Unbounded Kinetic Energy in Forward-Euler Inviscid Flows

Observation

When using a forward-Euler method for the time integration of the momentum equation for an inviscid-flow, it appears that the kinetic energy of the flow grows unbounded in time, regardless of the timestep size.

Problem Statement

Estimate the change in total kinetic energy when using forward-Euler to integrate the Euler momentum equations in a periodic box.

Approach

To solve this problem, we need to do the following:

  1. Formulate a FE semi-discrete formula for the Euler equations.
  2. Construct the local kinetic energy (i.e. pointwise) by taking the dot product of the semi-discrete velocity field.
  3. Using this information, construct an equation for the change in total kinetic energy with time, e.g. ${\displaystyle \frac{\Delta K}{\Delta t}} $.
  4. Analyze the right-hand-side (RHS) of this equation in the context of a periodic box. If the RHS > 0, then the kinetic energy will increase.

Show Me the Math

It is best to use tensor notation for this problem. We start with the Euler equations

\begin{equation}
\frac{\partial u_{i}}{\partial x_{i}}=0
\end{equation}

\begin{equation}
\frac{\partial u_{i}}{\partial t}=-u_{j}\frac{\partial u_{i}}{\partial x_{j}}-\frac{\partial p}{\partial x_{i}}\equiv F_{i}
\end{equation}

where $i\in\{1,2,3\}$ denotes the $i^{\text{th}}$ spatial direction.

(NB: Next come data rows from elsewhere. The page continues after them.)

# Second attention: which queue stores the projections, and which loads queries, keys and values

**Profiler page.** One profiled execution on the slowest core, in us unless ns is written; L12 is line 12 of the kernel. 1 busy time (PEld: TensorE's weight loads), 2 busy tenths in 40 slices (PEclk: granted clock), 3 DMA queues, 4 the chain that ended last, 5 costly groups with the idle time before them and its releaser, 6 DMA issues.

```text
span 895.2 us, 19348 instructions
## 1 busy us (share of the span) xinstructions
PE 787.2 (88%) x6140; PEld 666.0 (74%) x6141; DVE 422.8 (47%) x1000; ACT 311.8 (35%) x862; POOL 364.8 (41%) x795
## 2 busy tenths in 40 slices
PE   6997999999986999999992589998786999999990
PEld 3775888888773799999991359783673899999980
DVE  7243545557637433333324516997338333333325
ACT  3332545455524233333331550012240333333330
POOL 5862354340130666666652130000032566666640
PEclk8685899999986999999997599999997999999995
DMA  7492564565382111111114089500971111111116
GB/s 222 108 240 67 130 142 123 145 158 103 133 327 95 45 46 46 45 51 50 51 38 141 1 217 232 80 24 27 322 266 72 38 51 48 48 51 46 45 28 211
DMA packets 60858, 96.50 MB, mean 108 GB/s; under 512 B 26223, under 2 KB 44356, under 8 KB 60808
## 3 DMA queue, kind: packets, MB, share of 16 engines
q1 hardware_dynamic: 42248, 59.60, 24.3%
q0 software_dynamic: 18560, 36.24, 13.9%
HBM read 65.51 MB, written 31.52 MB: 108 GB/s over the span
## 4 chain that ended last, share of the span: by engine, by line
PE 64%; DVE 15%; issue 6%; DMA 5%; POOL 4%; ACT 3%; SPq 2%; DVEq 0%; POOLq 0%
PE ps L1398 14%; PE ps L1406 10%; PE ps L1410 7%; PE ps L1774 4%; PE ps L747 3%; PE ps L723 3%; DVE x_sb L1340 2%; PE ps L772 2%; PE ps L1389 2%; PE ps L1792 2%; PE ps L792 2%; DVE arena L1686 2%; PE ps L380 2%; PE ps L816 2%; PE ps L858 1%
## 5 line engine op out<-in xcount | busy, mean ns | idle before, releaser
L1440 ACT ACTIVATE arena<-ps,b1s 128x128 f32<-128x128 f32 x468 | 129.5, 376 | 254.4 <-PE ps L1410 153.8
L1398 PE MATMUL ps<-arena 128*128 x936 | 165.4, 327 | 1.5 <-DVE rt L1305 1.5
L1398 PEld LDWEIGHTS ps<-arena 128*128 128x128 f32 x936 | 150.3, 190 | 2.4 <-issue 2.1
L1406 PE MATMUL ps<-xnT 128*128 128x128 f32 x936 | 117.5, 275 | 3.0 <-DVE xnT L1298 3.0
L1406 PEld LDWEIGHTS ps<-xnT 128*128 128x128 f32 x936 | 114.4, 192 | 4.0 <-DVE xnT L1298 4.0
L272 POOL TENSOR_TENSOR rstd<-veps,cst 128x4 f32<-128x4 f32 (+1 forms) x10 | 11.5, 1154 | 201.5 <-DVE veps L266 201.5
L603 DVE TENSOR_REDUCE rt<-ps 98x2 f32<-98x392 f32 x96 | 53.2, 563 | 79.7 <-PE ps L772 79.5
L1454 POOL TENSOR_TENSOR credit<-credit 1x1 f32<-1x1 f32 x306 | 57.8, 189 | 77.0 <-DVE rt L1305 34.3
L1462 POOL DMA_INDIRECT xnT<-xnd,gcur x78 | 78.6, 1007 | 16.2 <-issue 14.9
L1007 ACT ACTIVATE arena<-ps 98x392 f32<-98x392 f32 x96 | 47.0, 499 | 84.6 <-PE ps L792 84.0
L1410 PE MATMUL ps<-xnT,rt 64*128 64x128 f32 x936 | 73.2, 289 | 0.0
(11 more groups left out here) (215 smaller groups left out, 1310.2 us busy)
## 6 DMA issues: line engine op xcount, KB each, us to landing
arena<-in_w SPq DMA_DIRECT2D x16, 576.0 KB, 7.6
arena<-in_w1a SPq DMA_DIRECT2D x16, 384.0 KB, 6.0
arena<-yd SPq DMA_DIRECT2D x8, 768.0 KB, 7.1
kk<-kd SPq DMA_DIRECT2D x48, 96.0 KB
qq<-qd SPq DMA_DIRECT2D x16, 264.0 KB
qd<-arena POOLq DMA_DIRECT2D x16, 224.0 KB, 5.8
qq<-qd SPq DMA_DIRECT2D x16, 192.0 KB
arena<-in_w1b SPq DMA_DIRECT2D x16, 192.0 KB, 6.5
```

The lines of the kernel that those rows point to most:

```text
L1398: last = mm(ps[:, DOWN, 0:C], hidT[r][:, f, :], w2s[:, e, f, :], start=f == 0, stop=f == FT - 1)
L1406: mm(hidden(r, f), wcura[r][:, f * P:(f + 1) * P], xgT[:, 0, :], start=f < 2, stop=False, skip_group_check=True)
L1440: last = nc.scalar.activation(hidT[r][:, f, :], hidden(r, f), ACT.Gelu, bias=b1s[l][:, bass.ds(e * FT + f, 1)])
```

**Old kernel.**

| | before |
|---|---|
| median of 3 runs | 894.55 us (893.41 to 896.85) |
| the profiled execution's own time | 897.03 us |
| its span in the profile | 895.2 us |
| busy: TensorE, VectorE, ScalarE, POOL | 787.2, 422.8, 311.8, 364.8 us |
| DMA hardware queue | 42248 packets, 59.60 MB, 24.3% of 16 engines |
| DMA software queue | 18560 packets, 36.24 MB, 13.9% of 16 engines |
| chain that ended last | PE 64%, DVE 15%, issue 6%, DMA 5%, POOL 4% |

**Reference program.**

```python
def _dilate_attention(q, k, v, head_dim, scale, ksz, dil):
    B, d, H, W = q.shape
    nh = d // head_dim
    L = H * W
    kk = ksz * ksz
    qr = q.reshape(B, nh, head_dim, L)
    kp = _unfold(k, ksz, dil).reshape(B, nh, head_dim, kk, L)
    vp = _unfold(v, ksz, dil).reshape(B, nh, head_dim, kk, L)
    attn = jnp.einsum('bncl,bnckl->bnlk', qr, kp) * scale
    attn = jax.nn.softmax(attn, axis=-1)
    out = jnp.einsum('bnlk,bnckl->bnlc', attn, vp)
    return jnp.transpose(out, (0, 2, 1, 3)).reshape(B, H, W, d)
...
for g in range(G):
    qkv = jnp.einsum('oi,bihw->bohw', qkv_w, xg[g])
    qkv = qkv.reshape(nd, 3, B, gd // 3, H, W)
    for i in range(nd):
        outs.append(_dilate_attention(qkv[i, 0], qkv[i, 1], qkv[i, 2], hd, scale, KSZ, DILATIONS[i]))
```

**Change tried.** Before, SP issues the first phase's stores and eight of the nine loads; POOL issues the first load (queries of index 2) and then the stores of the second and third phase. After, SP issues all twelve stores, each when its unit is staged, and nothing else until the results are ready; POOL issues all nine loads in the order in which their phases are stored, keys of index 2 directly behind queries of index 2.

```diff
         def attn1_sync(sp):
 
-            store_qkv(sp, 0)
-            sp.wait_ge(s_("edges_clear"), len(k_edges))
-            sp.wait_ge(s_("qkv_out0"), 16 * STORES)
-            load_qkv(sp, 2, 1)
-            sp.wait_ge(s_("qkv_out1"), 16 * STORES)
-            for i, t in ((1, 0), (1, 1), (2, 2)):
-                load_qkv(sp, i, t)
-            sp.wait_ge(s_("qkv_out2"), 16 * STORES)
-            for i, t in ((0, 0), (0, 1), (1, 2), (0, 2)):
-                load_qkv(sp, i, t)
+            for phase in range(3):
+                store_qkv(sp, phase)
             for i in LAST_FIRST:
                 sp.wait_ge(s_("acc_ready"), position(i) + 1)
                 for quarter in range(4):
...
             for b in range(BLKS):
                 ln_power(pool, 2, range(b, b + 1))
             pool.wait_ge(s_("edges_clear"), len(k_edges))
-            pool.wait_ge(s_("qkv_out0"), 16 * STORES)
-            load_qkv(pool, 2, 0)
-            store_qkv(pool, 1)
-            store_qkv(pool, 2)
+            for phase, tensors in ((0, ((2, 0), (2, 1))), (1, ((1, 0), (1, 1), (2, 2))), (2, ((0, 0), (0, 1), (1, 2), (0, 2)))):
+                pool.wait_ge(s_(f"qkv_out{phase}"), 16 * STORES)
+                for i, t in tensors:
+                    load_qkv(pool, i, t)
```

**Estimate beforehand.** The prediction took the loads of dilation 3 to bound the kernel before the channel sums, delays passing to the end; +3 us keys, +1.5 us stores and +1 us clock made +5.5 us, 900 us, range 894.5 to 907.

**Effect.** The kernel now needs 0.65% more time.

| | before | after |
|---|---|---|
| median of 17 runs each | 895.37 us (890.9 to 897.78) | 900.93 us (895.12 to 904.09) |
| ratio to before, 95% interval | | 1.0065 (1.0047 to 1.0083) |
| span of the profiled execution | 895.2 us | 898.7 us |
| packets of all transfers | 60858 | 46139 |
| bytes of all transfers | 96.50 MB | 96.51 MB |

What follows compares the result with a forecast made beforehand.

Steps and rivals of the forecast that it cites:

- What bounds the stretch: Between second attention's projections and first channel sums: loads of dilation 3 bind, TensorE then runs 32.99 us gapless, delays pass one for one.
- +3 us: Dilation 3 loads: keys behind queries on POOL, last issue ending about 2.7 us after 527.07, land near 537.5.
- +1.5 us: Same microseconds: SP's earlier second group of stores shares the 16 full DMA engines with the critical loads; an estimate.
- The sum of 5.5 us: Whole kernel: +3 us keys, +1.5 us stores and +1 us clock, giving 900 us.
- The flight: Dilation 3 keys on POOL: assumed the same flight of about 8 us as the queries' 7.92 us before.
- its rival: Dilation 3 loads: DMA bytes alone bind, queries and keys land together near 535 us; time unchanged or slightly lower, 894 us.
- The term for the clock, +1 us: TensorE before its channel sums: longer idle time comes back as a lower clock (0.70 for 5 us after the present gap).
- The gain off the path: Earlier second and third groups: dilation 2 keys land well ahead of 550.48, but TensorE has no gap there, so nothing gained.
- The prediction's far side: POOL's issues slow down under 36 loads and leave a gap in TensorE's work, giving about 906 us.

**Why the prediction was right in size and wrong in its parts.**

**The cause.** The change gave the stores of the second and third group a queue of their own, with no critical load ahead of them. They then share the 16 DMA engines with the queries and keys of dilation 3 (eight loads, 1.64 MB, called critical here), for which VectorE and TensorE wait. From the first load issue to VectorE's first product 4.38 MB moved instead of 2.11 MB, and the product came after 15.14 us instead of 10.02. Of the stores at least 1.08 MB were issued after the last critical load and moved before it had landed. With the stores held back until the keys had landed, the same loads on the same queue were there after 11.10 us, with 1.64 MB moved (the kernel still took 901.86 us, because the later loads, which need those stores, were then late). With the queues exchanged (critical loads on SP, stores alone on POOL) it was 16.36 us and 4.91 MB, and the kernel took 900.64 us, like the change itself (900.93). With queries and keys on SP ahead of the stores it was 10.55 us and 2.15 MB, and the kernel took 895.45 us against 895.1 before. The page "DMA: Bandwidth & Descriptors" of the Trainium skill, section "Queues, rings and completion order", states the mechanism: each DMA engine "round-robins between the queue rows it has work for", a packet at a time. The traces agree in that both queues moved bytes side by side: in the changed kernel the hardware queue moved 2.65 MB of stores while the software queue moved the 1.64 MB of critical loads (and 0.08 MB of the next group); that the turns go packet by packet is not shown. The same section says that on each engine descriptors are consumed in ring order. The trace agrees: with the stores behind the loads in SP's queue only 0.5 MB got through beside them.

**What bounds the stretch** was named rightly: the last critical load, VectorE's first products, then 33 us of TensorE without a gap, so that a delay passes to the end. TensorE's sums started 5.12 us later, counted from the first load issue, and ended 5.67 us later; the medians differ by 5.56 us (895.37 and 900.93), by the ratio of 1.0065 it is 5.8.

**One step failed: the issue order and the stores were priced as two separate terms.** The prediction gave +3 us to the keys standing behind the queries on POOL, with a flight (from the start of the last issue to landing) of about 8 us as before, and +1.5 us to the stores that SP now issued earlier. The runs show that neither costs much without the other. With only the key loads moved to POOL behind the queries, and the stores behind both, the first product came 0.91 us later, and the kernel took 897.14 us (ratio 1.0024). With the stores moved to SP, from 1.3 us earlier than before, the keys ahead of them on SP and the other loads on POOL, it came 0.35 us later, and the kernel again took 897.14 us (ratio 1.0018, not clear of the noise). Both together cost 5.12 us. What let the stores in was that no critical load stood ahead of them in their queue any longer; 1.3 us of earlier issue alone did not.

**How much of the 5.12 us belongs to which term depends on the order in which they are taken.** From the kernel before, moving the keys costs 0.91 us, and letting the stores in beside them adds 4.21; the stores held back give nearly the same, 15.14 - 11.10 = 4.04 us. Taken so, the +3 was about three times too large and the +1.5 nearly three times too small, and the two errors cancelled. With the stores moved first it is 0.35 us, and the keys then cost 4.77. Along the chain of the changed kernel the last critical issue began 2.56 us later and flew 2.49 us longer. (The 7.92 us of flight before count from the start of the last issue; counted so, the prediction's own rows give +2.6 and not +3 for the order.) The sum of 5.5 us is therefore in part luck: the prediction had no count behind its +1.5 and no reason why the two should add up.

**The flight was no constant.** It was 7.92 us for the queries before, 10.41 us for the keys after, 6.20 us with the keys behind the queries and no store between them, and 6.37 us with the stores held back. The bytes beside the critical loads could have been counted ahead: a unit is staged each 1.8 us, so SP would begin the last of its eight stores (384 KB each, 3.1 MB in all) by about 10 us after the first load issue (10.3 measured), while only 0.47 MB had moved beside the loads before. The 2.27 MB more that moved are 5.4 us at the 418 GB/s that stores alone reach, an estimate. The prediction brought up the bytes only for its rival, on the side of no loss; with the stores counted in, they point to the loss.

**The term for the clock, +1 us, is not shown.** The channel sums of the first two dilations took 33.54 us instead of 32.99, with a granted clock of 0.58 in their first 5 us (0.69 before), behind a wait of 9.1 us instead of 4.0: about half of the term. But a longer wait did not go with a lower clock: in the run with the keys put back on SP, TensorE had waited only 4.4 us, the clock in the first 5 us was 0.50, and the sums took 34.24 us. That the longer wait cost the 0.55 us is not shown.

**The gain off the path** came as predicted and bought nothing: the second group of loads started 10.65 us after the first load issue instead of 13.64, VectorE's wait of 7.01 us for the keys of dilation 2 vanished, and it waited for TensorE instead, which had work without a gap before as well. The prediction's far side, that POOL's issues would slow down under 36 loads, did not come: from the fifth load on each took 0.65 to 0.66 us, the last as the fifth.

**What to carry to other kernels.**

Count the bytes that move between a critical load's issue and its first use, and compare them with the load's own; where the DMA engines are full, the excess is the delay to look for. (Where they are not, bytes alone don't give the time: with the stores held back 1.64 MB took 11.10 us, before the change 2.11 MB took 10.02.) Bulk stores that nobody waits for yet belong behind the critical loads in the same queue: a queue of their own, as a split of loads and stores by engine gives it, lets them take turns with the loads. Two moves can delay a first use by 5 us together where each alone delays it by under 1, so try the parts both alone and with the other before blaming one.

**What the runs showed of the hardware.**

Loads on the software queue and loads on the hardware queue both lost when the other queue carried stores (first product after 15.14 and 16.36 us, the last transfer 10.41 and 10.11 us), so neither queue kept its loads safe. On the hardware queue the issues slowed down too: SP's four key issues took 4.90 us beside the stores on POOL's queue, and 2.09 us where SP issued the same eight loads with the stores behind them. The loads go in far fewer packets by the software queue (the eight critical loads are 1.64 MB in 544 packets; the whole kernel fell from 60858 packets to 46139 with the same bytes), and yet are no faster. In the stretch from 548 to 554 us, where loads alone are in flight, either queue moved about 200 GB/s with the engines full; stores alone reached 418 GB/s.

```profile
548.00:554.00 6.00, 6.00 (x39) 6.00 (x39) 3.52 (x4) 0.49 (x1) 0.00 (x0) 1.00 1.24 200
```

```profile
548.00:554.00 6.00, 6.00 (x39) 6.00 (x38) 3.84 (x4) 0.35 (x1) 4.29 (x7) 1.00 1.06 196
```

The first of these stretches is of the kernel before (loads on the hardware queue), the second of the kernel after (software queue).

Using forward-euler time integration, we construct the semi-discrete formula

\begin{equation}
\frac{u_{i}^{n+1}-u_{i}^{n}}{\Delta t}+\mathcal{O}\left(\Delta t\right)=F_{i}^{n};\quad F_{i}^{n}\equiv u_{j}^{n}\frac{\partial u_{i}^{n}}{\partial x_{j}}+\frac{\partial p^{n}}{\partial x_{i}}
\end{equation}

where $t^{n+1}=t^{n}+\Delta t$ and $\Delta t$ is the fixed timestep size. For simplity of the exposition, we drop the “order” notation and set

\begin{equation}
u_{i}^{n+1}=u_{i}^{n}-\Delta t\, F_{i}^{n}\label{eq:ke-euler-discrete}
\end{equation}

Now, in a staggered arrangement, the kinetic energy lives at cell centers while the velocity components are stored on staggered volumes. For simpliciy, we assume a uniform, staggered grid. Consequently, the staggered-volumes coincide with the faces of the cell centered ones. Then, one calculates the local kinetic energy, $k$, as

\begin{equation}
k=\tfrac{1}{2}u_{i}u_{i}=\tfrac{1}{2}(u_{1}^{2}+u_{2}^{2}+u_{3}^{2})
\end{equation}

where Einstein summation is implied on repeated inidces. Note that the local kinetic energy is defined as the pointwise kinetic energy – the kinetic energy in every cell. Now, we can formulate the following sub-problem: given a discrete velocity field $u_{i}^{n}$ such that $\frac{\partial u_{i}^{n}}{\partial x_{i}}=0$ (discretely), estimate the kinetic energy, $ k^{n+1}$, at the next timestep. In other words, use \eqref{eq:ke-euler-discrete} to calculate $k^{n+1}$.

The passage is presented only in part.